There’s yelling and screaming, and then finally, Flasher chucks a glass at Muppet, and you know Flasher has perfect aim, so it comes dangerously close to Muppet’s head. Loves it! “You don’t get to be with my friend,” Flasher tells her, venom dripping from each word.

Why can’t gangs just throw Red Bulls at each other’s heads? The world would be such a happier place.
And at this juncture, Big John pops in to cheerily inform the hos that it’s time to go visit Bret in his suite. So they head upstairs and try to act normal, while they’re all busy hating Muppet. Bret points out a room sized conference table, in case they decide to have a business meeting. Or an orgy, cause, come on.
There’s also a private blackjack table, and while they hos stew with Muppet hate. Bret innocently (or not) makes some comment about ex-husbands, which leads Bisexual to self-righteously declare that at least she doesn’t live with her ex, and you can guess where it goes from there. That’s right, another fabulous bitch fight! Flasher, this is a job well done.
Anyway, it all happens pretty quickly, but Muppet and Bi are in each other’s faces, and then I think Bisexual throws something at Muppet. “John, come over here and deal with this,” Bret says disgustedly, but obviously secretly thrilled that something’s finally happened to perk up what’s thus far been Snooze of Love, at best.
“Why are you guys disrespecting Bret?” Big John wants to know. Disrespecting, my ass. It’s ratings, bitch boy! But Bisexual is immediately repentant. She feels like her temper has gotten the best of her. Sweetheart, your temper is the best of you. Well, that and the fact that you’re a total groupie whore. Otherwise, you would have been out weeks ago.

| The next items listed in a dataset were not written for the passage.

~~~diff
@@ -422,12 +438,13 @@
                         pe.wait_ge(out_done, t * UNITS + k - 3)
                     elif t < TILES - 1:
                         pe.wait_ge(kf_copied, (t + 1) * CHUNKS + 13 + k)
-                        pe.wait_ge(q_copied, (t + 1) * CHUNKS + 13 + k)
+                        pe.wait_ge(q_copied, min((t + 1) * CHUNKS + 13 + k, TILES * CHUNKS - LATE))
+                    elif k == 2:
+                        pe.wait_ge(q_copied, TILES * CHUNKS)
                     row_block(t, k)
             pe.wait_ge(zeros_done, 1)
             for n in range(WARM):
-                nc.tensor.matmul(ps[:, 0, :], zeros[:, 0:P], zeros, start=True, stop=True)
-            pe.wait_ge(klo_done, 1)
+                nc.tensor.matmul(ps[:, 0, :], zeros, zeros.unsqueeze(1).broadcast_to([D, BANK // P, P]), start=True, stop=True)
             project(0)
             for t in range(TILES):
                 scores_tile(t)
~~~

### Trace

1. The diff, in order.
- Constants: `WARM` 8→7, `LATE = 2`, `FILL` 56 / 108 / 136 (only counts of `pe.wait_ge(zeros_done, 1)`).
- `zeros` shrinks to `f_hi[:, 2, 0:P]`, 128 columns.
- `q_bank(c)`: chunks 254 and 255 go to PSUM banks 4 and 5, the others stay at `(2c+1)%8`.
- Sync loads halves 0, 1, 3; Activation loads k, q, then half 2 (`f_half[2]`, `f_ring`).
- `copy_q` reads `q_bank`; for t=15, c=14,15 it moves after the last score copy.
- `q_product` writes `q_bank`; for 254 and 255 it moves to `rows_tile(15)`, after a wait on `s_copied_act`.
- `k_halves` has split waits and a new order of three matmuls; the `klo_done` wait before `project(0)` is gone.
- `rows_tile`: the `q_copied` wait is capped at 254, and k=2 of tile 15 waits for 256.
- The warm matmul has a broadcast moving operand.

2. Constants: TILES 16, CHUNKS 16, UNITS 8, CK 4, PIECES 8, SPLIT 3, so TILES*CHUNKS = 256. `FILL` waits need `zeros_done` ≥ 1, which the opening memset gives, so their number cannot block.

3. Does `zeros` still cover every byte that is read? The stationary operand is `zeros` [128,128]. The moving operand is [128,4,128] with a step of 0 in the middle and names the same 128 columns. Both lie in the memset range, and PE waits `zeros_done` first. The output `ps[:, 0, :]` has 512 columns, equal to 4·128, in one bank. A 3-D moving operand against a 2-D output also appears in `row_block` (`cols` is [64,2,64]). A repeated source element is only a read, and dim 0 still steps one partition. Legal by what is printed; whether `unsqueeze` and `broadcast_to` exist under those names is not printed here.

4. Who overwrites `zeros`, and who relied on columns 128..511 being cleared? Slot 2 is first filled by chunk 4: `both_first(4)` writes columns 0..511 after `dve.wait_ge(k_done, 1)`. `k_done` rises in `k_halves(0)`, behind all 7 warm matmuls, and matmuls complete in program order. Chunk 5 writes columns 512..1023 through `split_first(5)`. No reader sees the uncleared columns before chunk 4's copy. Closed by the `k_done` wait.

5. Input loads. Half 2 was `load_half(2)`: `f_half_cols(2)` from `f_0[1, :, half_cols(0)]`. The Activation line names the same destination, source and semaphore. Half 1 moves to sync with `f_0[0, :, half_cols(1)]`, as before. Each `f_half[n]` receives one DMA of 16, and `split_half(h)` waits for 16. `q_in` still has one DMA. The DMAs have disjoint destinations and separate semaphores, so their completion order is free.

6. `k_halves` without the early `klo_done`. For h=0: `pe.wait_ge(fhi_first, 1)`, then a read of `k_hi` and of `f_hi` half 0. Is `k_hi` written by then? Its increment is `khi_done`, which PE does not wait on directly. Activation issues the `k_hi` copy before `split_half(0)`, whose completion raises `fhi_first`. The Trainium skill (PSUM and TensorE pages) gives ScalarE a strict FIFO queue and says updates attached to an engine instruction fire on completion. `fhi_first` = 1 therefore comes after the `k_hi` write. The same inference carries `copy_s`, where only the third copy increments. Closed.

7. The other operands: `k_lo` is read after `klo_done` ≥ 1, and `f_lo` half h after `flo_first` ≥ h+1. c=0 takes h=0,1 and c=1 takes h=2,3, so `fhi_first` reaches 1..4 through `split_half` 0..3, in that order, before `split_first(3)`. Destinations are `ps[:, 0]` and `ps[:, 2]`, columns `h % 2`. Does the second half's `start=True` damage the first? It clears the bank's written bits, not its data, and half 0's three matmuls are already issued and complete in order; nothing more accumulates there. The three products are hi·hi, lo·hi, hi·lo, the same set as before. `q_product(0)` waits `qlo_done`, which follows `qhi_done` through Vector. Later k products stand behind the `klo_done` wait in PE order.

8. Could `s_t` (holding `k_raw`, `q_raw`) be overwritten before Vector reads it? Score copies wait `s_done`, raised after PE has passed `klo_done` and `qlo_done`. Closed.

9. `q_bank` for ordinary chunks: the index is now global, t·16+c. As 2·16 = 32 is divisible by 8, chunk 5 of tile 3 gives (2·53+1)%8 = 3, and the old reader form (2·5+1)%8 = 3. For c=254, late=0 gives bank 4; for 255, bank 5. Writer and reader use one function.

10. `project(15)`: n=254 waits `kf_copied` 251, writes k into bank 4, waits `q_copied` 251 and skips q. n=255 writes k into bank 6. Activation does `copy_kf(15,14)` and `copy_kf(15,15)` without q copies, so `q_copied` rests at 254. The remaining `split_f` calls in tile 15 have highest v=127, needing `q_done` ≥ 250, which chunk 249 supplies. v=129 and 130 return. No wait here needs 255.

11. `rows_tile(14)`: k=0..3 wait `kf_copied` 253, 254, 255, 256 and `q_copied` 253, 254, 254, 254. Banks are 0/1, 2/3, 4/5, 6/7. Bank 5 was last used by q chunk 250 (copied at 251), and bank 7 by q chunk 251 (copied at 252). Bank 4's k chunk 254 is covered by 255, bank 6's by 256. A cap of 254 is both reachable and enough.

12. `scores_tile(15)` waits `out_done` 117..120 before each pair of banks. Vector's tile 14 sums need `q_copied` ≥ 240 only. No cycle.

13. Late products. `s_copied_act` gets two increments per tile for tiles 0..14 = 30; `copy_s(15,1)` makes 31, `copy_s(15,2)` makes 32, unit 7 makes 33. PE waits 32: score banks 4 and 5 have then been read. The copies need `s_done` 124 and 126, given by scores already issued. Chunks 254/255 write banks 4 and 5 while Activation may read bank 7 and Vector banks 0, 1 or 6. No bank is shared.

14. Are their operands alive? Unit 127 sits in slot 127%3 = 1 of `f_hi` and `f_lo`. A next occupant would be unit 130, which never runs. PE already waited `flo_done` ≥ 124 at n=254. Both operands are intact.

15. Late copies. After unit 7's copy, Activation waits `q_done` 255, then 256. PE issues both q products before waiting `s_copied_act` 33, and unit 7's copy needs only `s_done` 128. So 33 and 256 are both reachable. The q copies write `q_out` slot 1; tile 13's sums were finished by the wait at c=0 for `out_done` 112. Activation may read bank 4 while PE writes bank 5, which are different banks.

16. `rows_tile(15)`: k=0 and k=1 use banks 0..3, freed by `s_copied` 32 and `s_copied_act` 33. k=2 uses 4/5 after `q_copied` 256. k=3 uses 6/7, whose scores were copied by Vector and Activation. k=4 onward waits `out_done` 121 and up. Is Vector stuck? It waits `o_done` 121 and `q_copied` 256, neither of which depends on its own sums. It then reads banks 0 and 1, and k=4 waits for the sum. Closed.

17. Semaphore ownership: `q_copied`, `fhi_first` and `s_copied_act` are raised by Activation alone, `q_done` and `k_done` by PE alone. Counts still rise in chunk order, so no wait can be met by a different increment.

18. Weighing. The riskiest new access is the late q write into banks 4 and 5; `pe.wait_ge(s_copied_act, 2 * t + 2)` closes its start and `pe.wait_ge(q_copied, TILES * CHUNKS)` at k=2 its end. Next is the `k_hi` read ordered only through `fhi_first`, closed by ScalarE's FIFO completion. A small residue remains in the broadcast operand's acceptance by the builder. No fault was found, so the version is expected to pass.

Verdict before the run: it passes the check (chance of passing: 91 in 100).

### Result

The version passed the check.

Brett! Put your weave back on!
Muppet is convinced that Flasher has filled the other girls with thoughts, and because they’re weak, they acquiesced. That, and cause what Flasher’s saying is true. Then Muppet throws a “Do you know who I am?” into the mix. She’s Oscar de la Hoya’s niece, and according to her, genetic osmosis has given the gift of ability to knock the other hos out. Whatever. My uncle’s a chemistry teacher, doesn’t make me Madam Curie.
And then Bret bursts back onto the scene. He kicks all the hos, including Flasher, out and yells, “You!” at Muppet, “Walk over to my room right now!” Oooooh, Daddy’s mad! “I’m done, man, I’m fucking done,” he bemoans. Contractually, my dear, no you’re not. You’ve still got three more weeks.
I can’t believe even Flasher’s kicked out, and you can tell she’s humbled by it too. So he gets Muppet alone with her sob story. “Everyone has a past, but I need to get to the bottom of your story. There’s too many holes,” he tells her.
“Just cause I care about somebody…” she starts whining, but he interrupts her with the age-old reality dating show question of are you here for the right reasons? Well, are you, man-ho? We all know you’ve already got a baby mama and little ones at your McManison in Encino.
But, somehow Bret determines that while Muppet has deep-rooted issues, she’s still fighting, and Bret believes she’s there for him. “Just be straight with me, and we’ll work through it,” he consoles her.
And indeed Muppet walks away from the talk with a somewhat smug, “Bret’s comforting me and it’s awesome.” She heads back to the ho suite, and all the drama (or sex, we didn’t see everything that happened in Bret’s room) has literally forced her boobs out of her tiny dress. Soccer Mom informs us that she has no interest in talking to Muppet. She’s done. “Done!” she repeats, managing to stop herself before sending Muppet to bed without any dinner and grounding her for two weeks.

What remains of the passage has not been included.